In this talk, I will first retrace how Nextflow and nf-core evolved into a cooperation platform for bioinformatics, as described in our recent Genome Biology paper (Langer et al., 2025). The strength of the framework lies less in its workflow engine than in the community it has brokered: a distributed network of scientists coordinating their efforts through shared tooling, common standards, and joint governance. A central development has been the move to DSL2 and the emergence of an extensive library of modules and subworkflows. This granular layer has fundamentally changed how cooperation takes place — contributors no longer exchange full workflows but reusable building blocks, which are independently tested, versioned, and maintained across institutions. The result is a progressive convergence toward FAIR workflows, adopted by consortia as diverse as EuroFAANG, Darwin Tree of Life, and Genomics England.

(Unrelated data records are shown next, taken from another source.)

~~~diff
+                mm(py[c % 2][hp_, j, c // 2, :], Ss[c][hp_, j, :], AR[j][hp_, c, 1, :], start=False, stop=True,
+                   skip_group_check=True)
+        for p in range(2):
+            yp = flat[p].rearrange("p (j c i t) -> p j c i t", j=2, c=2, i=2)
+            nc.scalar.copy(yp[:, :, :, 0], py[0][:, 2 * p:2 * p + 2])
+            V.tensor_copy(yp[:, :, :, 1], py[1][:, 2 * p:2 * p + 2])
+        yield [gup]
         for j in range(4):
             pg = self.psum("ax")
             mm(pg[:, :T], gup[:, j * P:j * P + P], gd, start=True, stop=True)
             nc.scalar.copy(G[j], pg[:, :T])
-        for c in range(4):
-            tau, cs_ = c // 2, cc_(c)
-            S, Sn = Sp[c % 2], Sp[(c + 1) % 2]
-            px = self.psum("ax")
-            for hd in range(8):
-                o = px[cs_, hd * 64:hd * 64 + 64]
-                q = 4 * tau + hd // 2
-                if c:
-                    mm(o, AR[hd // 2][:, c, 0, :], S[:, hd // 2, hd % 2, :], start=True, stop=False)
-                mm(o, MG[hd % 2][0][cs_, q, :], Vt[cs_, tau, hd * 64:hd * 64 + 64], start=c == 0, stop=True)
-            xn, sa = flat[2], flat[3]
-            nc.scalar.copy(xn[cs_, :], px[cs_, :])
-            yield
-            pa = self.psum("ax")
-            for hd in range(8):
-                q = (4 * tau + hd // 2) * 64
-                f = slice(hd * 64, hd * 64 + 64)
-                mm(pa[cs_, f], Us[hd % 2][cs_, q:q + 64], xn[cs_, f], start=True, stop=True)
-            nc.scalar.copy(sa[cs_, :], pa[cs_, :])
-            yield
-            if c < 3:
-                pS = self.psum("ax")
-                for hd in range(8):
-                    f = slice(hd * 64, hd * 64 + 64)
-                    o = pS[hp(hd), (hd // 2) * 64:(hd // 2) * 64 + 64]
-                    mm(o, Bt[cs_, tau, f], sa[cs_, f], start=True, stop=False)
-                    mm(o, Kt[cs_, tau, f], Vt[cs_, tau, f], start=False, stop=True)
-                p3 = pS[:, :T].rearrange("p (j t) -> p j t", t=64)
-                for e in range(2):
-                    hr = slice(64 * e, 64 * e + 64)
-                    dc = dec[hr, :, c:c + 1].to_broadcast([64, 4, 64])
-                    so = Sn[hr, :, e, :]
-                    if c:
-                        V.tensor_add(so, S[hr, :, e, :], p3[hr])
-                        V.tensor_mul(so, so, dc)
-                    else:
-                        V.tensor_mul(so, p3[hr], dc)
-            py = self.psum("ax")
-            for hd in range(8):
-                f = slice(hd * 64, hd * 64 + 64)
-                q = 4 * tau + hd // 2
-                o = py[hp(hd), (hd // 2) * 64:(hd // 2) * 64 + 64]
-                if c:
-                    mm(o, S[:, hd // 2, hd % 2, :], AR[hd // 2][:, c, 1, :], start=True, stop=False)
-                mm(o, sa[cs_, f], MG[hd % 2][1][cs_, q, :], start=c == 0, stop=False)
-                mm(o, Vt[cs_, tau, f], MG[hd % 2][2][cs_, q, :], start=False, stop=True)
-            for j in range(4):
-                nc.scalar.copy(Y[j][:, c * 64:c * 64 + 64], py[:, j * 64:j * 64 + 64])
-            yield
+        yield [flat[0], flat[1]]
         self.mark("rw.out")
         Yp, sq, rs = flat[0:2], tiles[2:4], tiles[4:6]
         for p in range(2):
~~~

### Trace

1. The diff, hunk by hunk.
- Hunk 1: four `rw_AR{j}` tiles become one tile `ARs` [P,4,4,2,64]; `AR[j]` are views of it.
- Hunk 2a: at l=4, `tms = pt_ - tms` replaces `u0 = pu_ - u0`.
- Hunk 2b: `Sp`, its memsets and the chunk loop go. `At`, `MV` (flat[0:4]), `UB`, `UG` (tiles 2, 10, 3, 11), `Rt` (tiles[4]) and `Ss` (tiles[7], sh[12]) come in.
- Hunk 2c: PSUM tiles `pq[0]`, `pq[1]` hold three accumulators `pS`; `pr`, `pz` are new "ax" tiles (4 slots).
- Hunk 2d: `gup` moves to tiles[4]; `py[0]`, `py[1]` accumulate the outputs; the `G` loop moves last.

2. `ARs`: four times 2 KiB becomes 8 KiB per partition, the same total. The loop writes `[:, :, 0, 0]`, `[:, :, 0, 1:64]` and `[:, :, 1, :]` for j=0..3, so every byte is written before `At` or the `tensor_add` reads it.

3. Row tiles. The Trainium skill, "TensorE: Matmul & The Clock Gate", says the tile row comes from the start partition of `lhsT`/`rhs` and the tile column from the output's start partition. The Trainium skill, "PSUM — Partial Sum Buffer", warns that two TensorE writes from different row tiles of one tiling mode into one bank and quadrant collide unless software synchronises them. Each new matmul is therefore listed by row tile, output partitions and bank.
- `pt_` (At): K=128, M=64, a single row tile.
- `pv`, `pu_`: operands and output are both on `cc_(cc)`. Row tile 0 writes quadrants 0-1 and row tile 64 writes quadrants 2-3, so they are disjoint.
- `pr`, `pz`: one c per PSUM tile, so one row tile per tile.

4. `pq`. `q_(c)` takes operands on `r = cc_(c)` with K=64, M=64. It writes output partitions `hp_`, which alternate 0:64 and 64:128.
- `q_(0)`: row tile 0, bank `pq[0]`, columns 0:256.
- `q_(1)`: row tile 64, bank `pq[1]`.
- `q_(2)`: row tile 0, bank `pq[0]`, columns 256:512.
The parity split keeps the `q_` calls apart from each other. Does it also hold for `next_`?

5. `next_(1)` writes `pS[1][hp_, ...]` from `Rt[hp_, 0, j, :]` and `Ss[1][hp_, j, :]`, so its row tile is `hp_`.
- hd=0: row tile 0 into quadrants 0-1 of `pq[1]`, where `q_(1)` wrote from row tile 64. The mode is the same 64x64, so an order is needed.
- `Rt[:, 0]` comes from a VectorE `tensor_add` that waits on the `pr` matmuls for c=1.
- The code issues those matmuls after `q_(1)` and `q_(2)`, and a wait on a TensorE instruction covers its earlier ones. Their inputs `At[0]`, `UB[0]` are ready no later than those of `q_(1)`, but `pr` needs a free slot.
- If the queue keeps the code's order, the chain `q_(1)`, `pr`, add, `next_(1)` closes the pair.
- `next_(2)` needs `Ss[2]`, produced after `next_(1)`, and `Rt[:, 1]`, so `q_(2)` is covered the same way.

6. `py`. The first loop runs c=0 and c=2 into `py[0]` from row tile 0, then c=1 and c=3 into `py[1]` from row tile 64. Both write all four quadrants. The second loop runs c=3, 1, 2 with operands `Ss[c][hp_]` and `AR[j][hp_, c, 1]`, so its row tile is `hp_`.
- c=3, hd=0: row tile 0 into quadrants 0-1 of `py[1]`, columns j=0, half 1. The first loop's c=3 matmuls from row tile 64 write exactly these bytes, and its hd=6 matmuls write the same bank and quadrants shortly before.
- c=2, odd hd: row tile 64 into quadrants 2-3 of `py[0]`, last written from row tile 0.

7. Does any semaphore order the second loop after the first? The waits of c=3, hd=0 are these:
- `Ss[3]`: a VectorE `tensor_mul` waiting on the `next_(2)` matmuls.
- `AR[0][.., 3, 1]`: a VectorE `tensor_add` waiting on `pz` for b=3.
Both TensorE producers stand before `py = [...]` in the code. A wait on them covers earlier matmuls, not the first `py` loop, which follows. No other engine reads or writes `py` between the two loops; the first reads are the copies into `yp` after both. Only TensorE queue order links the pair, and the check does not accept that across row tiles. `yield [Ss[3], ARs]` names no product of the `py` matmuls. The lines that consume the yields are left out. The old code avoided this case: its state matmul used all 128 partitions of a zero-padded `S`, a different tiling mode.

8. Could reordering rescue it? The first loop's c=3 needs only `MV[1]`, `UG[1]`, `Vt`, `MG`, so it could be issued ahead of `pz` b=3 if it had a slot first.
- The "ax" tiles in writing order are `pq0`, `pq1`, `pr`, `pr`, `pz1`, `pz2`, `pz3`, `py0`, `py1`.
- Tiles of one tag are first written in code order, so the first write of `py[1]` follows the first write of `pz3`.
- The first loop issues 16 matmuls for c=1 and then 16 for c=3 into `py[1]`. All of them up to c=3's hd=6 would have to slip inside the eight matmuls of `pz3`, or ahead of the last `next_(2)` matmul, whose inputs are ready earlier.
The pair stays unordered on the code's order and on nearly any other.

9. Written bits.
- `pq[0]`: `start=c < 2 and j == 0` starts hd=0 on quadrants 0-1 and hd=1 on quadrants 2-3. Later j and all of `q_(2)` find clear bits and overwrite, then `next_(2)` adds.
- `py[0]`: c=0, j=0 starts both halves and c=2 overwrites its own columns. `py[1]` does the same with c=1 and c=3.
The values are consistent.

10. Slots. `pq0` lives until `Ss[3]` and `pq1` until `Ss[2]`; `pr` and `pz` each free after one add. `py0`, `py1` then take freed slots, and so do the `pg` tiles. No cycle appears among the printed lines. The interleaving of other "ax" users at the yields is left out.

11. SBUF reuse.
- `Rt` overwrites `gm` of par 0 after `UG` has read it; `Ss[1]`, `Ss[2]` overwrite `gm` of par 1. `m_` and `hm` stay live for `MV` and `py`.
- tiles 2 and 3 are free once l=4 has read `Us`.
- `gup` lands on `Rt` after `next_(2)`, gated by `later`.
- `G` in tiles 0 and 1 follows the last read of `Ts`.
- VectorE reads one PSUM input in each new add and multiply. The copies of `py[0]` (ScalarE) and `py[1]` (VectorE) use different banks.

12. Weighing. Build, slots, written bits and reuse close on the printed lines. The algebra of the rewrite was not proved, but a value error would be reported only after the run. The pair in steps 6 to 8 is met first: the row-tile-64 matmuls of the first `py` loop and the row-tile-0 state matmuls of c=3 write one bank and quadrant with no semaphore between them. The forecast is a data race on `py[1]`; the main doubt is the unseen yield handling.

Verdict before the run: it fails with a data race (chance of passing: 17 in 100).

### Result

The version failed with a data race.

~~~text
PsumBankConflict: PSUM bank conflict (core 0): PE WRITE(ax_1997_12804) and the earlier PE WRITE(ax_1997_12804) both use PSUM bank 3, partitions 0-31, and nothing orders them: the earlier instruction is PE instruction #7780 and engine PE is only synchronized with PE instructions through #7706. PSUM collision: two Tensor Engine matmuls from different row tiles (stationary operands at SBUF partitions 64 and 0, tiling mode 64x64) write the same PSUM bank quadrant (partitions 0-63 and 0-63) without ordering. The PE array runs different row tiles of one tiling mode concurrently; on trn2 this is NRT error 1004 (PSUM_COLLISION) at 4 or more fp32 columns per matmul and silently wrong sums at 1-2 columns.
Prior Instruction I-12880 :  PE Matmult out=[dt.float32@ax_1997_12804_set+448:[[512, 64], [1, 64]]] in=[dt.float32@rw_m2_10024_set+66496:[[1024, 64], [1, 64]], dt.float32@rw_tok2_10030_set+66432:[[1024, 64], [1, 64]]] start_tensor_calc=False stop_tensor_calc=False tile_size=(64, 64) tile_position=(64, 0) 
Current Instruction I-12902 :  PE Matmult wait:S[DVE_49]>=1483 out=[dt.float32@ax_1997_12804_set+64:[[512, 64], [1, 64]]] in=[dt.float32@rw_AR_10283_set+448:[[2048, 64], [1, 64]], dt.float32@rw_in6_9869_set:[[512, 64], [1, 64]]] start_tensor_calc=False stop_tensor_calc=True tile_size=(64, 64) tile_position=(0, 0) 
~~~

This modular foundation naturally called for the next step: a hub. Pipeline hubs turn workflows into versioned, peer-reviewed scientific objects, but their defining contribution is to make alternative ways of doing the same thing directly confrontable — running side by side, on the same data, under the same conditions. I will illustrate the concept with nf-core/multiplesequencealign (Santus et al., 2025), which systematically confronts alignment strategies against structural and evolutionary references.
Pipeline hubs are also, in my view, the natural substrate on which AI will operate in biology. Because these workflows are standardized, ontology-ready, and continuously benchmarked, they can be coordinated, extended, and eventually co-developed with AI agents — opening the way to pipelines adaptable to shifting scientific questions and self-aware enough to follow targeted objectives semi-autonomously.
Keywords: Nextflow, nf-core, MSA, FAIR
Acknowledgement: The author thanks the nf-core community for its collective contribution to the infrastructure described in this talk, and MBZUAI for supporting his participation in BelBi.